The Driving Force of the Collective: The Idea of “Conversation” in Contemporary Economic Theory and in the Post-Austrian Theory of the Democratic Process

All throughout the history of human development, institutions and social structures have been a contributing factor in psychological change, have helped to develop “human nature” as we perceive it,1 or perhaps more accurately our culture, education, and society. Institutions affect both our “nature” and our perception of it—if indeed the two differ—and have affected our preferences, our expectations, and our decision-making: this may indicate that our world affects us as much as we affect the world. The evolutionary driving force of society—of the collective—brings the two in alignment, and it is founded in the overcoming of disagreement (created by diversity—a disequilibrium factor), and creation of social unity or agreement.

One may wonder whether it is even possible for the people to find a common will, or common voice, or for a whole people even to come to temporary agreement on anything. Austrians certainly seem to doubt it, writing about the impossibility of collective choice and common will. Yet, I will argue that we can come to agreement regarding the important decisions of the day—without planning and without the state as a hierarchical planning institution—and all that is required is a bit of patience and an open and constructive public conversation. For such a public conversation, we must also have the willingness to take into account all facts and opinions and to learn from the policy lessons of our past. We have done this many times before, as we continue to advance our culture, our civilization.

© The Author(s) 2017

G.L. Nell, The Driving Force of the Collective,

DOI 10.1057/978-1-137-46839-0_12

Humans are a mix of rational and emotional. It will take time—and some societies are further along the road than others—but we may find that agreement, a common will of the people, emerges, using the means at our disposal, evolving and becoming more united over time. In fact we have been on this path, across all societies and cultures, for as long as we have had language (and in some sense even before that), and social evolution, including group selection, has aided the process. Evolutionary economist Geoffrey Hodgson (2004: 184) describes how “selection of organisms that were more skilled in their conscious deliberations” joined with “social structures with rules concerning individual interactions” and together these helped to “promote further mental development” in an evolutionary process that has reinforced traits conducive to cooperation, communication, reason, and learning.

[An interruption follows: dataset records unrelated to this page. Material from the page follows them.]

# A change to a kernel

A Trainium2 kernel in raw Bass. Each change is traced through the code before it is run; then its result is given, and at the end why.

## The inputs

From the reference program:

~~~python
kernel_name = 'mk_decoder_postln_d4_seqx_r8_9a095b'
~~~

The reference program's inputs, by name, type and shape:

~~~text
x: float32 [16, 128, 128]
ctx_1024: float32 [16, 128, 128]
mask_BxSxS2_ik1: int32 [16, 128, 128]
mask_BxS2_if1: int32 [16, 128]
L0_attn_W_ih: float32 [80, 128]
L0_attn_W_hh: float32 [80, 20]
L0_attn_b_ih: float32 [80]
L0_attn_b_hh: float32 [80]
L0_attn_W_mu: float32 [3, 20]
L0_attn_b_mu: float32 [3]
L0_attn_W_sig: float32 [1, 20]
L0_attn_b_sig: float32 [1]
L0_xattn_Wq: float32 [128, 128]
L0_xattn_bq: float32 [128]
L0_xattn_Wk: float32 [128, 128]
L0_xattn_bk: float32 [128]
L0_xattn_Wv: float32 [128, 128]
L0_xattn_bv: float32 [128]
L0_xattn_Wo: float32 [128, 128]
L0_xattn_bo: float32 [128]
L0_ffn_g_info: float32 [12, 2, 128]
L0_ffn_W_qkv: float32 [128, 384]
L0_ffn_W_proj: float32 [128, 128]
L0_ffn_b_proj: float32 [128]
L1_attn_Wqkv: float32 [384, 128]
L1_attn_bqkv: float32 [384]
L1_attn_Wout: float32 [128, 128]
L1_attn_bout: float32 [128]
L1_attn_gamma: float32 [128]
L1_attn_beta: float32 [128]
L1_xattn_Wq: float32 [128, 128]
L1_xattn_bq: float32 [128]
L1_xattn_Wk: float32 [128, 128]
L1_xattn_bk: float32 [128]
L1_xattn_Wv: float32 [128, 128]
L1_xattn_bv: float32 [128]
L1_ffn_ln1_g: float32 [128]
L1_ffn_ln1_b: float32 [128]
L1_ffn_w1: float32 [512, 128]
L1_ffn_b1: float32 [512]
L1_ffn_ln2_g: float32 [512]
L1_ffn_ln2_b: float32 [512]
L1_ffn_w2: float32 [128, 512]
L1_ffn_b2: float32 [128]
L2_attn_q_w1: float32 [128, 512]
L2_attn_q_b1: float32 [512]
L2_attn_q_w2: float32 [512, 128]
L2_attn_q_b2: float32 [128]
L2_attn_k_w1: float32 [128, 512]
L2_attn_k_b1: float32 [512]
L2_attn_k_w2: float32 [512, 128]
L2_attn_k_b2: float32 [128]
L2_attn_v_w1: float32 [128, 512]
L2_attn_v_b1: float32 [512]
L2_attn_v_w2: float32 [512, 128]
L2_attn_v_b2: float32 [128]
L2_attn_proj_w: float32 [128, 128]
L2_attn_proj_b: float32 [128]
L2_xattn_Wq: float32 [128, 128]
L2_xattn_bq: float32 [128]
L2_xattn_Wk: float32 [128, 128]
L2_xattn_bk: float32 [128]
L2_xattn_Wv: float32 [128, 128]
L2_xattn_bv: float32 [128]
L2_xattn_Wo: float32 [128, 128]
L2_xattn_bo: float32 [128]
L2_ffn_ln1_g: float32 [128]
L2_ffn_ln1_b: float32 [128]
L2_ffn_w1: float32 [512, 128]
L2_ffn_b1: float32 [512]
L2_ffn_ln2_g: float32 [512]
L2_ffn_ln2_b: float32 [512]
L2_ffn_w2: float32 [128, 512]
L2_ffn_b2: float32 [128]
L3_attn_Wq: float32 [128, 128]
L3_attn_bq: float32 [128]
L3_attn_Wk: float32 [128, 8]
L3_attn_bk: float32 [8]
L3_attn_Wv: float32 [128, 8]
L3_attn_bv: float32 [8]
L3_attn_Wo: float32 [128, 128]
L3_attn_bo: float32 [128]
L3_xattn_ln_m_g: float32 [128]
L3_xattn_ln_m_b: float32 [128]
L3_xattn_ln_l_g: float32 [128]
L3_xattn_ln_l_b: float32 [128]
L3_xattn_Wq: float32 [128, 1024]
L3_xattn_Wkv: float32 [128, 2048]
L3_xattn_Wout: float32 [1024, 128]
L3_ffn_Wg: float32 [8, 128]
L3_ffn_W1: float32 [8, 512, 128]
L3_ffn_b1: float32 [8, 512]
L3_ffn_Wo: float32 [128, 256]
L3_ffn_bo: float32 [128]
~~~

The crucial replacement of the notion of dynamic competition—which in some form must exist in markets—by dynamic collaboration in the public sector through a discursive/deliberative process has by now been made clear. By now it should be clear that post-Austrian economics of the sort proposed here agrees with the Austrian rejection of the notion of the perfectly competitive model, and its replacement by the idea, in the private sector, of the entrepreneurial-competitive market process, and in the public sector by a different model of knowledge discovery, sharing, and creation. In this process, like that in the private sector, the essential element is the steadily expanding field of mutual awareness on the part of participants. The discursive/deliberative collaborative collective process expresses the course of mutual discovery through which an equilibrium (like unanimous agreement), if we believe in one, might possibly be approached.

Although an equilibrium is likely impossible in the private or public sector, it is a useful construct (just as it is in the private sector) in the public sector process of deliberation and decision-making—to express the resolution point found when voting or choosing policy by committee debate or legislating or making civil servant (bureaucratic) decisions. And although deliberative democracy and other democratic process theories have existed in political science for several decades (Cini 2011), there has been disappointingly little impact upon mainstream Austrian theory.